Dag 9 -----Death Valley
We
vertrekken vanuit Bishop en opteren voor een route naar Death
Valley via de noordelijke ingang, via Scotty's Castle. De weg
ernaar toe is bergachtig en de vallei die we door moeten is droog,
dor en onbewoond. Een perfecte aanloop naar Death Valley. Bij
de afslag naar Scotty's Castle zien we het verkeersbord: Road
Closed (uitgesproken door Martine met een licht Landegems accent:
root kloost). Dus er zit niets anders op dan door te rijden
naar het stadje Beatty alwaar de oostelijke ingang is.
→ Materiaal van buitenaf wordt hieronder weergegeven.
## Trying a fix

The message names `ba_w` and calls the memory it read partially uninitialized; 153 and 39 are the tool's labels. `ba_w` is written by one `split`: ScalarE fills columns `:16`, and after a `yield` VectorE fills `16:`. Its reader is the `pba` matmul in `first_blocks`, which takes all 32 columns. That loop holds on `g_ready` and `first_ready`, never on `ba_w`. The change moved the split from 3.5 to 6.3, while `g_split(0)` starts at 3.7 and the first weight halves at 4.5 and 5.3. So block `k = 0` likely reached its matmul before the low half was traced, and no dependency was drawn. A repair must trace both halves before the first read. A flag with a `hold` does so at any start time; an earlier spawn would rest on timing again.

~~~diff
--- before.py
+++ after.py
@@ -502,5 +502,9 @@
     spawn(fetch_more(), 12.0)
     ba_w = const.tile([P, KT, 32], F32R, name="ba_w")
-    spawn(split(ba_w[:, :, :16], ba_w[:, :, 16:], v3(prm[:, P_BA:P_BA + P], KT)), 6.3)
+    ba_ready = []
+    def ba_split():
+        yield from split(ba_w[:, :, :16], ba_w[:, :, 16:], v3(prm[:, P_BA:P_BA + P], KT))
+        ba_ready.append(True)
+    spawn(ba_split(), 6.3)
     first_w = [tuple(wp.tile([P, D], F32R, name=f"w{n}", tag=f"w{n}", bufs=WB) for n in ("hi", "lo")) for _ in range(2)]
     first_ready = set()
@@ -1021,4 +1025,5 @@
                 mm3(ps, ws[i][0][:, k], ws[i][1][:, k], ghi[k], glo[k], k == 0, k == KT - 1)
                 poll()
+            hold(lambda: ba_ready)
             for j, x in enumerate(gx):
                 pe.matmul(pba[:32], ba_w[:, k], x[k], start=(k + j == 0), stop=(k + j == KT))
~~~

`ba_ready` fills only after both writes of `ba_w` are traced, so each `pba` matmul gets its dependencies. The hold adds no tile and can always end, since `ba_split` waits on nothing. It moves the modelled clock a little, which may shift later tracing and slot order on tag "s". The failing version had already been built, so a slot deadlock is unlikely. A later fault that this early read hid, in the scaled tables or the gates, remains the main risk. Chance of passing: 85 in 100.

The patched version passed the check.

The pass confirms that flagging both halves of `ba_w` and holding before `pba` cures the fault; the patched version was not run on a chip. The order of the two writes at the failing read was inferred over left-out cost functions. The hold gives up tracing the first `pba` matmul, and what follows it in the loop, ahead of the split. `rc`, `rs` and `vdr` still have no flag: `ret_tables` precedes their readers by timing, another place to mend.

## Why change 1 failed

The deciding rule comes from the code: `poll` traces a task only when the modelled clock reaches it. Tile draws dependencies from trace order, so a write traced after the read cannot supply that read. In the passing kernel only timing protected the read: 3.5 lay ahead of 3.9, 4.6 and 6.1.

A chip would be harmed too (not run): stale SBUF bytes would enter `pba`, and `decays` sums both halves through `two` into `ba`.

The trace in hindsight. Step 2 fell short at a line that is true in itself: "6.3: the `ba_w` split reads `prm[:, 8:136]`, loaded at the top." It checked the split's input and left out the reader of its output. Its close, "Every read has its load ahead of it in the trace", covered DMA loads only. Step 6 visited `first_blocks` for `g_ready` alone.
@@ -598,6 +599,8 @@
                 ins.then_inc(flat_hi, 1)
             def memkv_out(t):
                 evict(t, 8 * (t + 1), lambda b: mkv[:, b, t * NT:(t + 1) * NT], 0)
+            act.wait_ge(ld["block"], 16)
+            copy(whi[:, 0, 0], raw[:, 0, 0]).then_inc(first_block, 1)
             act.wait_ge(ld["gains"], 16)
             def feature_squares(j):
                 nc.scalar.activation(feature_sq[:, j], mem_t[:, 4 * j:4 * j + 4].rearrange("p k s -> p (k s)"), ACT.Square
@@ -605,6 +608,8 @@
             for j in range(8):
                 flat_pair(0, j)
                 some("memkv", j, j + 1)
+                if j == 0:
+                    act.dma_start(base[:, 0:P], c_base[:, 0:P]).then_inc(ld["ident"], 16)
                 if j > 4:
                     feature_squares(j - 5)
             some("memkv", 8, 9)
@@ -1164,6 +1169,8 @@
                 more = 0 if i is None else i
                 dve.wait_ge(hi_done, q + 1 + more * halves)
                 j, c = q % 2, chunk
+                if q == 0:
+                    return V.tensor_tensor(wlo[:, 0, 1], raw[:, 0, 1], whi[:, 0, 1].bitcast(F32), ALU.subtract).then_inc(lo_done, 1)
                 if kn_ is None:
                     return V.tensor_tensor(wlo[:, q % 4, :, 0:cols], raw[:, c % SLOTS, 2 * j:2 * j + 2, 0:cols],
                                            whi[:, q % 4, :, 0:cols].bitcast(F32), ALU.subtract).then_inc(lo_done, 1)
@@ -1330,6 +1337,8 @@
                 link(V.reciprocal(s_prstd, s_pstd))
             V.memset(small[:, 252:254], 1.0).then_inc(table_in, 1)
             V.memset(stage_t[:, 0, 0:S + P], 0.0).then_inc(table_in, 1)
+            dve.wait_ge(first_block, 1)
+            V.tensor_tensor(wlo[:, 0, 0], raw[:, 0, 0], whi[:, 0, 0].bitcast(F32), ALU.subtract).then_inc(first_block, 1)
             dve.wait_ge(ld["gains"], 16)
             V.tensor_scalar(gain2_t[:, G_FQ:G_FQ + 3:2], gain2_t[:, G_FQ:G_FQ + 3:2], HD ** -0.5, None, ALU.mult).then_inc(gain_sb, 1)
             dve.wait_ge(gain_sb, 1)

We rijden Death Valley binnen en zien de uitgestrekte zoutvlakte
voor ons liggen. De temperatuur loopt verder op en onze airco
begint af te zien. Aangekomen te Furnace Creek, het enige
verblijfsoord temidden Death Valley, horen we dat we te vroeg
zijn, dat de kamers nog niet vrij zijn. Dus besluiten we - na
een afkoelend zwempartijtje - de sightseeing te starten:
· Zabrisky Point met zijn gele afgeronde heuvelruggen
die als worsten naast elkaar liggen;
· Devils Golf Course, een onverharde zijweg die
ons te midden de vallei brengt. Als we later weten dat in de schaduw
de termometer 48°c aanwijst, moet het in volle zon temidden
van de Dodenvallei zeker een eind in de 50°c geweest zijn.
We zijn dan ook maar 5' uitgestapt in deze verzengende hitte.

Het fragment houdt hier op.